== Segment start ==

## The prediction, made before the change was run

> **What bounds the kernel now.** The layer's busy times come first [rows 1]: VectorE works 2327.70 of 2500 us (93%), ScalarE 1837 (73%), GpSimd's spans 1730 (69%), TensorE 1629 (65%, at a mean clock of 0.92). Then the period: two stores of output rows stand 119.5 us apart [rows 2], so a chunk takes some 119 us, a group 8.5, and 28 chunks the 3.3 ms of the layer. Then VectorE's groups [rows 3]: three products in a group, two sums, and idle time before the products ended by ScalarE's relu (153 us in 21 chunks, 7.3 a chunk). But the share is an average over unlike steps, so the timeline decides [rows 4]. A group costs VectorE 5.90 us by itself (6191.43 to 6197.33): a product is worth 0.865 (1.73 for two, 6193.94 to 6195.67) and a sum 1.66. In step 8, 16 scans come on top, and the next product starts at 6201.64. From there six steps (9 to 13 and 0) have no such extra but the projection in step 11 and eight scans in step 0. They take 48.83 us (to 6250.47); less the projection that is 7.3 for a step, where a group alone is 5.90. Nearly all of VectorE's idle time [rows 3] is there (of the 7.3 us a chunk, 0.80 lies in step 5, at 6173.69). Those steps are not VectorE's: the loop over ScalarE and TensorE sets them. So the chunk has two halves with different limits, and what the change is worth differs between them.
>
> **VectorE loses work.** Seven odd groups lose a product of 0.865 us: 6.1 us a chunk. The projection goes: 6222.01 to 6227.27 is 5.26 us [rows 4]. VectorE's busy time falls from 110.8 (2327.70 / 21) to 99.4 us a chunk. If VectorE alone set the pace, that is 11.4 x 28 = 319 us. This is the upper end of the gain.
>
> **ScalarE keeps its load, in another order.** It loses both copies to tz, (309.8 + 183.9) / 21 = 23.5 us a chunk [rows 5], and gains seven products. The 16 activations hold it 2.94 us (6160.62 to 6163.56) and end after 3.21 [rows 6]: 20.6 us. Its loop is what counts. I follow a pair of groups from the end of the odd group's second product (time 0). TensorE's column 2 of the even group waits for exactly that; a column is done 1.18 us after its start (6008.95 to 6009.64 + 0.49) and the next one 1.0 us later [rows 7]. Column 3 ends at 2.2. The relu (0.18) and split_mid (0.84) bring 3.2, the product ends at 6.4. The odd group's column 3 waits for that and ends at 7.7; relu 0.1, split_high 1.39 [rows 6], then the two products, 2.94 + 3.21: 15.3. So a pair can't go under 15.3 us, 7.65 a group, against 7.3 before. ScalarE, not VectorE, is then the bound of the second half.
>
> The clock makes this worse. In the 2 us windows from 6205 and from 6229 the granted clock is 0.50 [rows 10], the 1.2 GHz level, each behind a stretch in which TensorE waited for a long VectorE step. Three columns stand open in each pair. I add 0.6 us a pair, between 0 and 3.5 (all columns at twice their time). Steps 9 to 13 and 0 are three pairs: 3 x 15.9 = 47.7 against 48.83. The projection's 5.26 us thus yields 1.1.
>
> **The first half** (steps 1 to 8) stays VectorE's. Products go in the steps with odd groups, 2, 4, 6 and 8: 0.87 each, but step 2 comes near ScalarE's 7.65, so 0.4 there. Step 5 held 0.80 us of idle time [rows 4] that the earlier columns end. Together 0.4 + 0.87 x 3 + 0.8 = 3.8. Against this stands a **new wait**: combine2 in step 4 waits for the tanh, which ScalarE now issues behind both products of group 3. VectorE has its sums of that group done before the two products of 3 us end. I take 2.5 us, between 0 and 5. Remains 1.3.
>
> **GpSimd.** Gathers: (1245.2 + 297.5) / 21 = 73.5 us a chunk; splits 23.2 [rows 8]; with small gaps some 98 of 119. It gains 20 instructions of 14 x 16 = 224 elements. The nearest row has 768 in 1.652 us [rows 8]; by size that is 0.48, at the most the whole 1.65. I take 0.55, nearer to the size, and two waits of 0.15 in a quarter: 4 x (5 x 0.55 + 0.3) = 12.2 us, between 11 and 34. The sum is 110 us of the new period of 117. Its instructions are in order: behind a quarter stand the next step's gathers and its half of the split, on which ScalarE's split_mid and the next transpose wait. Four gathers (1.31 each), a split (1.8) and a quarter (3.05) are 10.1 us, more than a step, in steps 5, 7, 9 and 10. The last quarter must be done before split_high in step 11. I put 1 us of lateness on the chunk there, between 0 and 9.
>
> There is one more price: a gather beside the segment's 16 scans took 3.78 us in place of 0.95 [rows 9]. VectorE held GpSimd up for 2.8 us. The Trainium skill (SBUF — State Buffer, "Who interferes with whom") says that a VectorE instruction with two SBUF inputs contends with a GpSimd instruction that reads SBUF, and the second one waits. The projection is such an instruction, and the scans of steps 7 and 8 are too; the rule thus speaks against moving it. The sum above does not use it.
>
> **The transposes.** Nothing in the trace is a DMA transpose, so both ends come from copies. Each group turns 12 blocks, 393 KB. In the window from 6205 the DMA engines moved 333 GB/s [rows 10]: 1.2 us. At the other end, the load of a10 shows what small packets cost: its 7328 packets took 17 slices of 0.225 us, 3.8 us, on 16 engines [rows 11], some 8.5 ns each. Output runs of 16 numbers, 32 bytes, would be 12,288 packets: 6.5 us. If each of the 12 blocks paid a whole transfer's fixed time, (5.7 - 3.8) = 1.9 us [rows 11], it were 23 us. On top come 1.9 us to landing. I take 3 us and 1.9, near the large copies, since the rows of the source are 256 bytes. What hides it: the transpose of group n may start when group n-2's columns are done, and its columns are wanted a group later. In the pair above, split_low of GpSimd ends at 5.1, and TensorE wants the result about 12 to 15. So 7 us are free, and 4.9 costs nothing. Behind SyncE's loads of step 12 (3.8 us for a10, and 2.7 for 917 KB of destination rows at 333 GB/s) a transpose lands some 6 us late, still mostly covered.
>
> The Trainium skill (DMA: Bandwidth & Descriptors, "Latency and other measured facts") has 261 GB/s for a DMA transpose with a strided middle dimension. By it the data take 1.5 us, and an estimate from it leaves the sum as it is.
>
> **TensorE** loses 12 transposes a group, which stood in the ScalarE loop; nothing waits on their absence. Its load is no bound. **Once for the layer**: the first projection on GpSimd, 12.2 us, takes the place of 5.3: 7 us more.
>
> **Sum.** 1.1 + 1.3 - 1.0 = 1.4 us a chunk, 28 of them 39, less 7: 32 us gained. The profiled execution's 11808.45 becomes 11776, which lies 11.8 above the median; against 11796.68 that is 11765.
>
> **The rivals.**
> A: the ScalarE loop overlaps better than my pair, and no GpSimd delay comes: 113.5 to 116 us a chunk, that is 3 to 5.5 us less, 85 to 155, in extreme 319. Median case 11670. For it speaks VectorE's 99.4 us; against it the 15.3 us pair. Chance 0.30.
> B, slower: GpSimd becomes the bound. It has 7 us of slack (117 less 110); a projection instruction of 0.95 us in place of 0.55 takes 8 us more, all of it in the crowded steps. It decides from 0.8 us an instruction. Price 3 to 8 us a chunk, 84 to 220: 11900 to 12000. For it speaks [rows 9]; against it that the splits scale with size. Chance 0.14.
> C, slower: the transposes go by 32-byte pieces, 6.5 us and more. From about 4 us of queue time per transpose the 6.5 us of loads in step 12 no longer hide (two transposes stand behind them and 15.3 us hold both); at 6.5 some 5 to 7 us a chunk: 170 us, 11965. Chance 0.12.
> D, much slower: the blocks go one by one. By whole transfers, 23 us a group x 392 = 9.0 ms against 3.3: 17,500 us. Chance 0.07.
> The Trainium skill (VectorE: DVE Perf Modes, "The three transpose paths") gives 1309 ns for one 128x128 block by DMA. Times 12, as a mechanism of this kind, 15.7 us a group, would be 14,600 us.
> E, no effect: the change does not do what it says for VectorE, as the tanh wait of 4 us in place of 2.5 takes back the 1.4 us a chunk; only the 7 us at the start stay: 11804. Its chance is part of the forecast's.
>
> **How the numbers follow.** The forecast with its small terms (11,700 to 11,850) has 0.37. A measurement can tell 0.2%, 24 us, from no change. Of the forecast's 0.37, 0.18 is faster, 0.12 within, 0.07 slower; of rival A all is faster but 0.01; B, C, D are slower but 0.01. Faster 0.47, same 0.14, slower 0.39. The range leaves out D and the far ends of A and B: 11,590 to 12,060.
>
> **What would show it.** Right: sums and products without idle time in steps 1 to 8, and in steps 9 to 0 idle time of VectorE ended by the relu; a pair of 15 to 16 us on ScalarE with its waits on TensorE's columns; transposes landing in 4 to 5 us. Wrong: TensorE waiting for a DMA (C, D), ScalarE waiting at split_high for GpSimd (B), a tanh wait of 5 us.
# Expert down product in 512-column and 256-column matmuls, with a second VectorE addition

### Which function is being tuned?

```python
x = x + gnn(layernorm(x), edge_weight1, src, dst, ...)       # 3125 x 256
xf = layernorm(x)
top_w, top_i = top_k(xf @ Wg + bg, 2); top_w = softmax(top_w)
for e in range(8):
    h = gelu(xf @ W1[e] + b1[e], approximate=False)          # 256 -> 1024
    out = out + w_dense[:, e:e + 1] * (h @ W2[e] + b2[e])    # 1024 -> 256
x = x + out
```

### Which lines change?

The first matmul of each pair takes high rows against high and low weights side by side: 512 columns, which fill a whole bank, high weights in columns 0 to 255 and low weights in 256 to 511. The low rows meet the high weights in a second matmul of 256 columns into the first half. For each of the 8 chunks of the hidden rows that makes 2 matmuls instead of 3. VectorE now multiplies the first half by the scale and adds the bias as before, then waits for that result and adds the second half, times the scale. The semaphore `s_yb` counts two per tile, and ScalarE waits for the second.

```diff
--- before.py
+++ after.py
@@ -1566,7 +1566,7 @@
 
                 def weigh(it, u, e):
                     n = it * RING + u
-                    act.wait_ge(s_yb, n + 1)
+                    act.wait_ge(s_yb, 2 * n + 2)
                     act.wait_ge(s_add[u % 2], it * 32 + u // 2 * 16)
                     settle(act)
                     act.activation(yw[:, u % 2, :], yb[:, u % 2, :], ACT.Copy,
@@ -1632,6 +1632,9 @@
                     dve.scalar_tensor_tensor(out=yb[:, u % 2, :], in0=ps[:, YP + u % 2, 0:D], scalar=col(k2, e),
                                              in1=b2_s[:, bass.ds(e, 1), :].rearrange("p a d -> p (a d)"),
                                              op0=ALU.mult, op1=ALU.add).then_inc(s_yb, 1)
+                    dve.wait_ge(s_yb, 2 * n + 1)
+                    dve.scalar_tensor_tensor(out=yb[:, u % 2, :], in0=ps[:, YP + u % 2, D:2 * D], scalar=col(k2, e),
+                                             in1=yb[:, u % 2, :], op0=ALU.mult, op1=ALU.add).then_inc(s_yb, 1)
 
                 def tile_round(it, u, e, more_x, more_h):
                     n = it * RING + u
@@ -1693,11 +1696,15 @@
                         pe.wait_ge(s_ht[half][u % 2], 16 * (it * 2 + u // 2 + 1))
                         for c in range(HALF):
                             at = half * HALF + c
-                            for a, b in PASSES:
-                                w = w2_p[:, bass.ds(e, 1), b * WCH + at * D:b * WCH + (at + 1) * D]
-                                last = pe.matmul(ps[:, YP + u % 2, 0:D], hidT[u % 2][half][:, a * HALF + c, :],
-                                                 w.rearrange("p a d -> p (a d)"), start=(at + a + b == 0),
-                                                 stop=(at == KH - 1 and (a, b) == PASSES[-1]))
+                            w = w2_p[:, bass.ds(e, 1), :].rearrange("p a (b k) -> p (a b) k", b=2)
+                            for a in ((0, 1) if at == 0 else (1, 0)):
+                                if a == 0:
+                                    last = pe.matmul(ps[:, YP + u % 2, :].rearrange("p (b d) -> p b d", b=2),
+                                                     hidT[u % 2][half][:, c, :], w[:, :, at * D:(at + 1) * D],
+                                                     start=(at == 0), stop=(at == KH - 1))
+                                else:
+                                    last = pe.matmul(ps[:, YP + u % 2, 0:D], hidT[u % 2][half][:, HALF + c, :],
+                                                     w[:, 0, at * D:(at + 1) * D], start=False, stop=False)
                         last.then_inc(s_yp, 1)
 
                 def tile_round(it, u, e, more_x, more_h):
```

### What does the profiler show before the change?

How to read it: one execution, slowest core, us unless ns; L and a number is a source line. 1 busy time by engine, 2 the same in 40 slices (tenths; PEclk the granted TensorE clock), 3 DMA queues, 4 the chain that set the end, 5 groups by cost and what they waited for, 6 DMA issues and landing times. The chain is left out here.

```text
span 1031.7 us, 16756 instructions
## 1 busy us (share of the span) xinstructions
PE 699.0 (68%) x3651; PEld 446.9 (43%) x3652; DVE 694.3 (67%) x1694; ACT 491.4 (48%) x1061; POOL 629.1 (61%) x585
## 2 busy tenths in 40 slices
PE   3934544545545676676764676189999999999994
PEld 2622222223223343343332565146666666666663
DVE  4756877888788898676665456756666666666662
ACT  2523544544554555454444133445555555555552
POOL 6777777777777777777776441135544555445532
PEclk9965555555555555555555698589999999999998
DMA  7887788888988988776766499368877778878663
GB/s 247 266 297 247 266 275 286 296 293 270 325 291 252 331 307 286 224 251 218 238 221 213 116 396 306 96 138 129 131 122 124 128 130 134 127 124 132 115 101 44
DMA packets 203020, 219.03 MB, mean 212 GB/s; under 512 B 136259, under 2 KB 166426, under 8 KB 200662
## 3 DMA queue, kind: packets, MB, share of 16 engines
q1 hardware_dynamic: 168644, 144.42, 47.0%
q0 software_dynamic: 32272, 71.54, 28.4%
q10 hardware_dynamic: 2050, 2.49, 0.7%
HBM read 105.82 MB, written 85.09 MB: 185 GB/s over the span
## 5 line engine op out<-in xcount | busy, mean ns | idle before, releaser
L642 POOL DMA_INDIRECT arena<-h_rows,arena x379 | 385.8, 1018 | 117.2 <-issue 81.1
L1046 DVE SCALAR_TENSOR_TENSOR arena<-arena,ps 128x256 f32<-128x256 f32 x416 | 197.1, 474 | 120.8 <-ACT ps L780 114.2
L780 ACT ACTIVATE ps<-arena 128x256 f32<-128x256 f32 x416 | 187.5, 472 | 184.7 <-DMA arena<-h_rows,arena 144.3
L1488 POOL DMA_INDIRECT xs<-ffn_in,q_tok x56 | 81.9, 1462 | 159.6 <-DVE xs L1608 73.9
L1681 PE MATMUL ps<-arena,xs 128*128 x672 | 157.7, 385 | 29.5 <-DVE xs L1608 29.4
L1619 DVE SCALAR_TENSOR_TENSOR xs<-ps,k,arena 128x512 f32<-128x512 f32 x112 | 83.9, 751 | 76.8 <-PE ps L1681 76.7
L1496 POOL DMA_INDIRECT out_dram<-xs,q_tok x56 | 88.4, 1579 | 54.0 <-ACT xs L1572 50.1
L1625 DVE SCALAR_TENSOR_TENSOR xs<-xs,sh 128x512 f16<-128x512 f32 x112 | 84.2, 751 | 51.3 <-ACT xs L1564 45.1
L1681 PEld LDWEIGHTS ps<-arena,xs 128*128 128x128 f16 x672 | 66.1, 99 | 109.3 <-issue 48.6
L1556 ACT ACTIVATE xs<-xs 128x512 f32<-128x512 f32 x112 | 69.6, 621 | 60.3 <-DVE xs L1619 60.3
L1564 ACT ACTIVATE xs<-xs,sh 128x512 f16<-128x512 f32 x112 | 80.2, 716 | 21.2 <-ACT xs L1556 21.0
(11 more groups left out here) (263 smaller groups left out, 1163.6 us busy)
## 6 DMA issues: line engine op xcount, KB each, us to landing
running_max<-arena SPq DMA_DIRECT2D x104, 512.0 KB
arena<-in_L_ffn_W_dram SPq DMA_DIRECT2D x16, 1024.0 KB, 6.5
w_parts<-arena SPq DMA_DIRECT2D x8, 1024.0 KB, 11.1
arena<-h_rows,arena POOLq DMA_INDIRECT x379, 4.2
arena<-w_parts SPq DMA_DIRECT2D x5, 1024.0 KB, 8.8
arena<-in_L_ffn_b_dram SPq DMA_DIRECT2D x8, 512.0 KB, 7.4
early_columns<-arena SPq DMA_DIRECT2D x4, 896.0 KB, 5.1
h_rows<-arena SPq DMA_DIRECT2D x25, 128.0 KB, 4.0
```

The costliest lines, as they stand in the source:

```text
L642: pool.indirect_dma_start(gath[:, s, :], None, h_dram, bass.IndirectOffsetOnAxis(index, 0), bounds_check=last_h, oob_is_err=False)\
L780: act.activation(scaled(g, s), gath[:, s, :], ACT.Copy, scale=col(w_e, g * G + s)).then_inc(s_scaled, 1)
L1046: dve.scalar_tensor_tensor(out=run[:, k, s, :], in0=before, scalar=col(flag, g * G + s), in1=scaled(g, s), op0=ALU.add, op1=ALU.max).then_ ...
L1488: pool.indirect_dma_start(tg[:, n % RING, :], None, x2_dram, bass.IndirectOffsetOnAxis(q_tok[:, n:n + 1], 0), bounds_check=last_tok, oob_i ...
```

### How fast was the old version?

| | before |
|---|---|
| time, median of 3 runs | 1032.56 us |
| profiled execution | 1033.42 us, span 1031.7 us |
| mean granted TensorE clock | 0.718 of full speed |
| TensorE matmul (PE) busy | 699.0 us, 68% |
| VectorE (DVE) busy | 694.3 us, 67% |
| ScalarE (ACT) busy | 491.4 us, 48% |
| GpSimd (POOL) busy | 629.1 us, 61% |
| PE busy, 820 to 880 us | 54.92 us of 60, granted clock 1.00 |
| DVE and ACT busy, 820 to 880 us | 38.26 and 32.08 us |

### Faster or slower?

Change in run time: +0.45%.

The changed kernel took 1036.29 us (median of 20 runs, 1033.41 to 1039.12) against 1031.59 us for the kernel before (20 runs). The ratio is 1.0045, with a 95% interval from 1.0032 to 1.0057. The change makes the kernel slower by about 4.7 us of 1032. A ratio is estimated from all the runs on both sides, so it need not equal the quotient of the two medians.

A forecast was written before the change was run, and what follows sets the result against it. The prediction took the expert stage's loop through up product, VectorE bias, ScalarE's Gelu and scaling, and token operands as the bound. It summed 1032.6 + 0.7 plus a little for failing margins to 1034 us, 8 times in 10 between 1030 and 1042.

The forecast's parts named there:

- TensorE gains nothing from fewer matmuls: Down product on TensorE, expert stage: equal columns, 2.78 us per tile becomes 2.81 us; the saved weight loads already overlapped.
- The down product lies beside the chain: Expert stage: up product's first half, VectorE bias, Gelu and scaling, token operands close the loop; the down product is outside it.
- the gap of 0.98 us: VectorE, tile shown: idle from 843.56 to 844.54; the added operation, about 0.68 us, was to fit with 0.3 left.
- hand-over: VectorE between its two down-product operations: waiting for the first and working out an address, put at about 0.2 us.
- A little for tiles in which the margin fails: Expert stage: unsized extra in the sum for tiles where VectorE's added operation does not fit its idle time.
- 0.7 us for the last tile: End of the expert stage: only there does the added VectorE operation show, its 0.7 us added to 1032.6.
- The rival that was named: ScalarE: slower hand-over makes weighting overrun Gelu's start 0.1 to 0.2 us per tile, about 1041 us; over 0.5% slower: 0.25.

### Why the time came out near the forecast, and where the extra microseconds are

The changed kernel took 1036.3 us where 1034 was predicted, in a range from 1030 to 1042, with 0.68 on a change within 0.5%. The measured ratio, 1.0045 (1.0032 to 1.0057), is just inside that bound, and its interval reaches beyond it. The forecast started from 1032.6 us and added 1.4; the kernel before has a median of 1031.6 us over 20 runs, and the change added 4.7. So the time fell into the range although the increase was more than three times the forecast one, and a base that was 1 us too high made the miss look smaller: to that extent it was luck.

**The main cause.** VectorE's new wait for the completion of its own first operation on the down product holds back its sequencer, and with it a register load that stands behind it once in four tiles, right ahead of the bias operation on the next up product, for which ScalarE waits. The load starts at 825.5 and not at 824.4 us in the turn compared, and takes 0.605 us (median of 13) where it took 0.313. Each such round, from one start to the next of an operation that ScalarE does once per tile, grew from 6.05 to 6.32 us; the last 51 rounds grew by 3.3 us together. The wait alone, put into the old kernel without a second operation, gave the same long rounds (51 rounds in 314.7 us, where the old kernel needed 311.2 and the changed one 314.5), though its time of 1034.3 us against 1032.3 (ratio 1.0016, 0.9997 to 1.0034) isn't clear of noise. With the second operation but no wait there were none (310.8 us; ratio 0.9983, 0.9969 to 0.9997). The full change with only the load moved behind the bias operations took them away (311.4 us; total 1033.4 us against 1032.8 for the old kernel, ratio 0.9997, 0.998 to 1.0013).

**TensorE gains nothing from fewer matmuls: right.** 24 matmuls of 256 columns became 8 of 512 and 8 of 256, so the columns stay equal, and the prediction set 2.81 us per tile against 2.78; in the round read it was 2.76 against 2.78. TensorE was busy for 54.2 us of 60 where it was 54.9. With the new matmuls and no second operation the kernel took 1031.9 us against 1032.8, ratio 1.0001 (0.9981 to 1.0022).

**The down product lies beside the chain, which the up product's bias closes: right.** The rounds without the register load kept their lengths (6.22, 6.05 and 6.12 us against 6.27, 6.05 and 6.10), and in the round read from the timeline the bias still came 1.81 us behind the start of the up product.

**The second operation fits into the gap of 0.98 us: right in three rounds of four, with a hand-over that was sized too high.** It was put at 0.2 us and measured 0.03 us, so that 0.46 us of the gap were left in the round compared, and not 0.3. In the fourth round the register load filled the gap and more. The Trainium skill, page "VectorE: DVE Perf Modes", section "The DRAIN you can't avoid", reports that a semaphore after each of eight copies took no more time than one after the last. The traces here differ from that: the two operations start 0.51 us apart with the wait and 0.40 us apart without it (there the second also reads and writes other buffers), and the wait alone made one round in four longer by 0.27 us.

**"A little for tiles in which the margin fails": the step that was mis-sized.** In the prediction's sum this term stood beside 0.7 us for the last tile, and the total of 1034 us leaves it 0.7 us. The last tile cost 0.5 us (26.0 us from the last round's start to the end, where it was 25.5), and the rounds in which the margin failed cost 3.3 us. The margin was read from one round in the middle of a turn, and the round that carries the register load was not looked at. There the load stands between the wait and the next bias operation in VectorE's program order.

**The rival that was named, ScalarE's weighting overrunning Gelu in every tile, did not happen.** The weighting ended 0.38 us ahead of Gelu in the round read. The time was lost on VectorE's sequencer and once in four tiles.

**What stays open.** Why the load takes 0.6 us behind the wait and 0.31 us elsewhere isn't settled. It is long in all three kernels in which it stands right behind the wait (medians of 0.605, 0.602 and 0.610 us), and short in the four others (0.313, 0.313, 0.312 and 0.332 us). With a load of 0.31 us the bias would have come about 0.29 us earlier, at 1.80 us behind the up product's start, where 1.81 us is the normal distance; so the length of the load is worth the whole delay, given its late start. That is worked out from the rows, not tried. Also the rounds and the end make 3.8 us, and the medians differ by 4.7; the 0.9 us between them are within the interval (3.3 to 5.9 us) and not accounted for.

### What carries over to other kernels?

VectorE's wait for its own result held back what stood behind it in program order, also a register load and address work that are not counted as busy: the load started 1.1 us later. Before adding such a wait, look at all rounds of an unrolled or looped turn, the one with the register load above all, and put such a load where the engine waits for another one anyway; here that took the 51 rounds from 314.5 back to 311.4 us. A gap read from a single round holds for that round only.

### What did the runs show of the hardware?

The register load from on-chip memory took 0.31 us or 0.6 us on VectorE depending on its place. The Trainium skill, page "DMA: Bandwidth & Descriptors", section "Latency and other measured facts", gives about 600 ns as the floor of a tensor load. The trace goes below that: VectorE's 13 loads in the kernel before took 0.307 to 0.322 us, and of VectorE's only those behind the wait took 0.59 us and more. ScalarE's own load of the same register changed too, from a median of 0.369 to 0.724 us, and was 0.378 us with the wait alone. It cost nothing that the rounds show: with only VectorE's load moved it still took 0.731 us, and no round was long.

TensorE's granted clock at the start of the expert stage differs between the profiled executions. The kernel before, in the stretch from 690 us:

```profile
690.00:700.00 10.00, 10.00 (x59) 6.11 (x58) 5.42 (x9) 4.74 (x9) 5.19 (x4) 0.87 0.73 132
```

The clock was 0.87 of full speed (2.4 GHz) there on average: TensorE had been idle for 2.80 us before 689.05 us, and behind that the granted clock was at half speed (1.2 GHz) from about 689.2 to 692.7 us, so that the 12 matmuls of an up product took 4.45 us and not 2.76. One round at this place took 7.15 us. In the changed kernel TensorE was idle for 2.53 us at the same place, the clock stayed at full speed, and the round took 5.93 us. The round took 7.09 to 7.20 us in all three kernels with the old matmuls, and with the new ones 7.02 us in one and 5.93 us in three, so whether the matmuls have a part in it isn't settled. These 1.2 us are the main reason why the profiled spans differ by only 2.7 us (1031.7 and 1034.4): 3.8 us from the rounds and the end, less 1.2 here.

== Segment end ==

What you should do:
Find the line with "VectorE's program order." in the material above. Reproduce it and each line after it up to and including the line with "in four tiles.".

Answer below:
**"A little for tiles in which the margin fails": the step that was mis-sized.** In the prediction's sum this term stood beside 0.7 us for the last tile, and the total of 1034 us leaves it 0.7 us. The last tile cost 0.5 us (26.0 us from the last round's start to the end, where it was 25.5), and the rounds in which the margin failed cost 3.3 us. The margin was read from one round in the middle of a turn, and the round that carries the register load was not looked at. There the load stands between the wait and the next bias operation in VectorE's program order.

**The rival that was named, ScalarE's weighting overrunning Gelu in every tile, did not happen.** The weighting ended 0.38 us ahead of Gelu in the round read. The time was lost on VectorE's sequencer and once in four tiles.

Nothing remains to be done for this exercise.